:: EXERCISE OBJECTIVE ::
This exercise calls for an exact transcription. Set down every record below.

:: MATERIAL SUPPLIED ::
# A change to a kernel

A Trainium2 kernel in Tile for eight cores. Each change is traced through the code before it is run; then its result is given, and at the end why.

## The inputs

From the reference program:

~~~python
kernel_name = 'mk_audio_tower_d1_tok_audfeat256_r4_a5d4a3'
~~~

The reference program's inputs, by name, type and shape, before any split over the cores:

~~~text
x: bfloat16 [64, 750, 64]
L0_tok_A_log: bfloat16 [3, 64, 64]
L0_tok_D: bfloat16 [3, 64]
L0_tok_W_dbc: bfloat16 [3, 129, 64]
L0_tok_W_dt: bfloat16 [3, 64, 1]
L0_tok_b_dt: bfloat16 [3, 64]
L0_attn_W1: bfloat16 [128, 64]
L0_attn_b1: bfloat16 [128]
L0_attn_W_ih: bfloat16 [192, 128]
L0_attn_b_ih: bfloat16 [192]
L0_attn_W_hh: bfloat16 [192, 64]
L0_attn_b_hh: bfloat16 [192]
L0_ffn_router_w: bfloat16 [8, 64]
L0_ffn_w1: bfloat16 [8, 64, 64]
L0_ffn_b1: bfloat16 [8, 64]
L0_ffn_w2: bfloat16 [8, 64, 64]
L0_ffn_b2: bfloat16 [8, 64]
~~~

:: OUTPUT FOR THIS EXERCISE ::
# A change to a kernel

A Trainium2 kernel in Tile for eight cores. Each change is traced through the code before it is run; then its result is given, and at the end why.

## The inputs

From the reference program:

~~~python
kernel_name = 'mk_audio_tower_d1_tok_audfeat256_r4_a5d4a3'
~~~

The reference program's inputs, by name, type and shape, before any split over the cores:

~~~text
x: bfloat16 [64, 750, 64]
L0_tok_A_log: bfloat16 [3, 64, 64]
L0_tok_D: bfloat16 [3, 64]
L0_tok_W_dbc: bfloat16 [3, 129, 64]
L0_tok_W_dt: bfloat16 [3, 64, 1]
L0_tok_b_dt: bfloat16 [3, 64]
L0_attn_W1: bfloat16 [128, 64]
L0_attn_b1: bfloat16 [128]
L0_attn_W_ih: bfloat16 [192, 128]
L0_attn_b_ih: bfloat16 [192]
L0_attn_W_hh: bfloat16 [192, 64]
L0_attn_b_hh: bfloat16 [192]
L0_ffn_router_w: bfloat16 [8, 64]
L0_ffn_w1: bfloat16 [8, 64, 64]
L0_ffn_b1: bfloat16 [8, 64]
L0_ffn_w2: bfloat16 [8, 64, 64]
L0_ffn_b2: bfloat16 [8, 64]
~~~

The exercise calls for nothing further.